Newborn skin reflection: Proof of concept for a new approach for predicting gestational age at birth. A cross-sectional study

Abstract

Background: Current methods to assess the gestational age during prenatal care or at birth are a global challenge. Disadvantages, such as low accessibility, high costs, and imprecision of clinical tests and ultrasonography measurements, may compromise health decisions at birth, based on the gestational age. Newborns' organs and tissues can indirectly indicate their physical maturity, and we hypothesized that evolutionary changes in their skin, detected using an optoelectronic device meter, may aid in estimating the gestational age. This study analyzed the feasibility of using newborn skin reflectance to estimate the gestational age at birth noninvasively.

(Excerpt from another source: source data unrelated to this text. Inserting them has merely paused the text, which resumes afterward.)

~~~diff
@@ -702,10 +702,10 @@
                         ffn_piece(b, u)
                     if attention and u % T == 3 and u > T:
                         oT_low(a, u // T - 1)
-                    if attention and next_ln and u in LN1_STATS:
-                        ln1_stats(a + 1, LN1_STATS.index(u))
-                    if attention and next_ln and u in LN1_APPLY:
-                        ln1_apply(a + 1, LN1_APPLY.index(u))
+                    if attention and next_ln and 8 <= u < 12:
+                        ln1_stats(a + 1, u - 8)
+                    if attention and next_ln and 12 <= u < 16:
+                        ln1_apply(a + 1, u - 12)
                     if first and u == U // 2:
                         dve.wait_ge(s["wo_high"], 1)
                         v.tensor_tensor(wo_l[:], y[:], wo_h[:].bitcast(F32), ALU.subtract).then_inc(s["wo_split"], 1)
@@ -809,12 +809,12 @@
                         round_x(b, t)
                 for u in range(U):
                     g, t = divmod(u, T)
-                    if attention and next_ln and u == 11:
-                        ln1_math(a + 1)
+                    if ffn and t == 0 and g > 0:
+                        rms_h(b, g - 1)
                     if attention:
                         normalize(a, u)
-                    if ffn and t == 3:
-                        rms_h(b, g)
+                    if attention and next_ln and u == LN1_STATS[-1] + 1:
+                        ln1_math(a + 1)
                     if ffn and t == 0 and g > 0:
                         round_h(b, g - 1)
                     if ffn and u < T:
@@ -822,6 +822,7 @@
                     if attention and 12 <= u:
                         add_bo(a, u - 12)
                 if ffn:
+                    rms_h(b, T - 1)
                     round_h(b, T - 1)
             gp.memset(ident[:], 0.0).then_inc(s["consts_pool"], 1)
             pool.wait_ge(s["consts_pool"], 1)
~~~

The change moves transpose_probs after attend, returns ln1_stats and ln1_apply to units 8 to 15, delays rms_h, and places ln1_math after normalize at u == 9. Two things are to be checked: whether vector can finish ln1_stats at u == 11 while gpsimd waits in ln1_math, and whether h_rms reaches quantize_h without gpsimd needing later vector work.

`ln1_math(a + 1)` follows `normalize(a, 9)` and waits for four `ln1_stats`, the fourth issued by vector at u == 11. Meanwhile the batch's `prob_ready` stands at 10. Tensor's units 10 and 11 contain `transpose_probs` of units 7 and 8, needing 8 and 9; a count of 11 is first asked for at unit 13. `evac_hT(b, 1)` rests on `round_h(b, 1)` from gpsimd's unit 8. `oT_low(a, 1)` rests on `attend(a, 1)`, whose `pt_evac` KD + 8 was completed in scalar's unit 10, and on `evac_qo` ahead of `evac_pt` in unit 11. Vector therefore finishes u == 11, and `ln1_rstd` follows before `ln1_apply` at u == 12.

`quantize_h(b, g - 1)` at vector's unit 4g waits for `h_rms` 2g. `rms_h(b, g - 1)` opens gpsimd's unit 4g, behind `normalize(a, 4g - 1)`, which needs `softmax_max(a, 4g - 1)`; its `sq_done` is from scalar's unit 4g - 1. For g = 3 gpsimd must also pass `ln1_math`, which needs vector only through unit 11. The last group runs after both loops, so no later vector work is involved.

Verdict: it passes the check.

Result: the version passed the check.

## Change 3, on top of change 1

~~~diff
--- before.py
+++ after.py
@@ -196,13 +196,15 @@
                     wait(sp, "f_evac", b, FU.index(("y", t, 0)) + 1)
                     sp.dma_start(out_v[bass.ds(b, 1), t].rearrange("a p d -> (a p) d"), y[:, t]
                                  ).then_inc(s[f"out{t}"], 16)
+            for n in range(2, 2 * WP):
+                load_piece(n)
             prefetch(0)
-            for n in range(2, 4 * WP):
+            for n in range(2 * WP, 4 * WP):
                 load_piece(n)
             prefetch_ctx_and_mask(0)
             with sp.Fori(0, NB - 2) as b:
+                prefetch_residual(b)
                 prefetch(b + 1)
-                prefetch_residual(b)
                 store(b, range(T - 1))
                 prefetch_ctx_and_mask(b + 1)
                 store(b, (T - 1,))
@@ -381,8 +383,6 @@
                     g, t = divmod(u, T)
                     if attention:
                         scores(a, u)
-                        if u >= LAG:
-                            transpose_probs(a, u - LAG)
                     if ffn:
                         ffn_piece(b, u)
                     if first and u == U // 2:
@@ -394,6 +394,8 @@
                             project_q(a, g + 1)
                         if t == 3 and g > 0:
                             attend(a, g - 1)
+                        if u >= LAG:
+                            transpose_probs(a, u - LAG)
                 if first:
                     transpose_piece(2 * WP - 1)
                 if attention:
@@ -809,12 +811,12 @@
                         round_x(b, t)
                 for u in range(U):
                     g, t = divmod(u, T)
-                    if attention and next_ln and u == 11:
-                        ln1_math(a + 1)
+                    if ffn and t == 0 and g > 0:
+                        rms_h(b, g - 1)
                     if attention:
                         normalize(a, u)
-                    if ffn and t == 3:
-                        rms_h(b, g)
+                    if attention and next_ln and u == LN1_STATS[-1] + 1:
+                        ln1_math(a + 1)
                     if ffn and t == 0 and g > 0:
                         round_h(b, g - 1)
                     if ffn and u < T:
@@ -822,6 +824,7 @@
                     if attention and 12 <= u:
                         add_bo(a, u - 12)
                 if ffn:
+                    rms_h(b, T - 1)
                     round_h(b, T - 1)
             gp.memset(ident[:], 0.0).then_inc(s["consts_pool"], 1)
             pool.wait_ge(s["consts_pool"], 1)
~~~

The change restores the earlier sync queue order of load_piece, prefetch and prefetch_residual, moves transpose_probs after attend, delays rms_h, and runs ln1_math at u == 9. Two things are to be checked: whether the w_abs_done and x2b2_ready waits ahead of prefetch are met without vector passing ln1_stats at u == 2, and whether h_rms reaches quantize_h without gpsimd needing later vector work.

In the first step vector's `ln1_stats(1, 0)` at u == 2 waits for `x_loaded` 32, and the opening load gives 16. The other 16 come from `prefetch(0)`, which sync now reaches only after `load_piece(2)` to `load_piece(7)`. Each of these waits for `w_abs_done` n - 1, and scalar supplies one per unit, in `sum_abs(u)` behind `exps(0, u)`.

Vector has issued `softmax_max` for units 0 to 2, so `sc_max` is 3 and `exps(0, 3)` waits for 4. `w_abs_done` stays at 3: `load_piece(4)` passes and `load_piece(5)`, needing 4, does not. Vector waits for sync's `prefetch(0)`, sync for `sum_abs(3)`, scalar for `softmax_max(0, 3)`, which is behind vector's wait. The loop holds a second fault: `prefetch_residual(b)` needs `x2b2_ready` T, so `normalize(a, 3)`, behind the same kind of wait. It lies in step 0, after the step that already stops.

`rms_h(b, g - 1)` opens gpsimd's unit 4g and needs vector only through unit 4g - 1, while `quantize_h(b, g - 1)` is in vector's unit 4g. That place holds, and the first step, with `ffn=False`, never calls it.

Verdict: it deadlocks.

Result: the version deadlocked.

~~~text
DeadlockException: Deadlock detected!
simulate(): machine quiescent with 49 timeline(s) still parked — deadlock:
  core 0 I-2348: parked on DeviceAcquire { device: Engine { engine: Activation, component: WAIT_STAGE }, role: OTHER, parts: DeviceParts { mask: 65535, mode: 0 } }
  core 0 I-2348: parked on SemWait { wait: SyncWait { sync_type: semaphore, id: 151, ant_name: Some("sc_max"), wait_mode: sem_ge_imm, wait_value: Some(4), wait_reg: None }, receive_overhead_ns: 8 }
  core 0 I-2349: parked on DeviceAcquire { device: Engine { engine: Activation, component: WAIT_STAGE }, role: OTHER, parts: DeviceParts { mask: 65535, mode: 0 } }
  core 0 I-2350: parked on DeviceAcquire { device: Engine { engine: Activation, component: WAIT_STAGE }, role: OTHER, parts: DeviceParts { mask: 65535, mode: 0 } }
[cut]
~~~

Methods and findings: A cross-sectional study evaluated the skin reflectance of selected infants, preferably premature, at birth. The first-trimester ultrasound was the reference for gestational age. A prototype of a new noninvasive optoelectronic device measured the backscattering of light from the skin, using a light emitting diode at wavelengths of 470 nm, 575 nm, and 630 nm. Univariate and multivariate regression analysis models were employed to predict gestational age, combining skin reflectance with clinical variables for gestational age estimation. The gestational age at birth of 115 newborns from 24.1 to 41.8 weeks of gestation correlated with the light at 630 nm wavelength reflectance 3.3 mm/6.5 mm ratio distant of the sensor, at the forearm and sole (Pearson's correlation = 0.505, P < 0.001 and 0.710, P < 0.001, respectively). The best-combined variables to predict the gold standard gestational age at birth was the skin reflectance at wavelengths of 630 nm and 470 nm in combination with birth weight, phototherapy, and adjusted to include incubator stay, and sex (R2 = 0.828, P < 0.001). The main limitation of the study is that it was very specific to the premature population we studied and needs to be studied in a broader spectrum of newborns.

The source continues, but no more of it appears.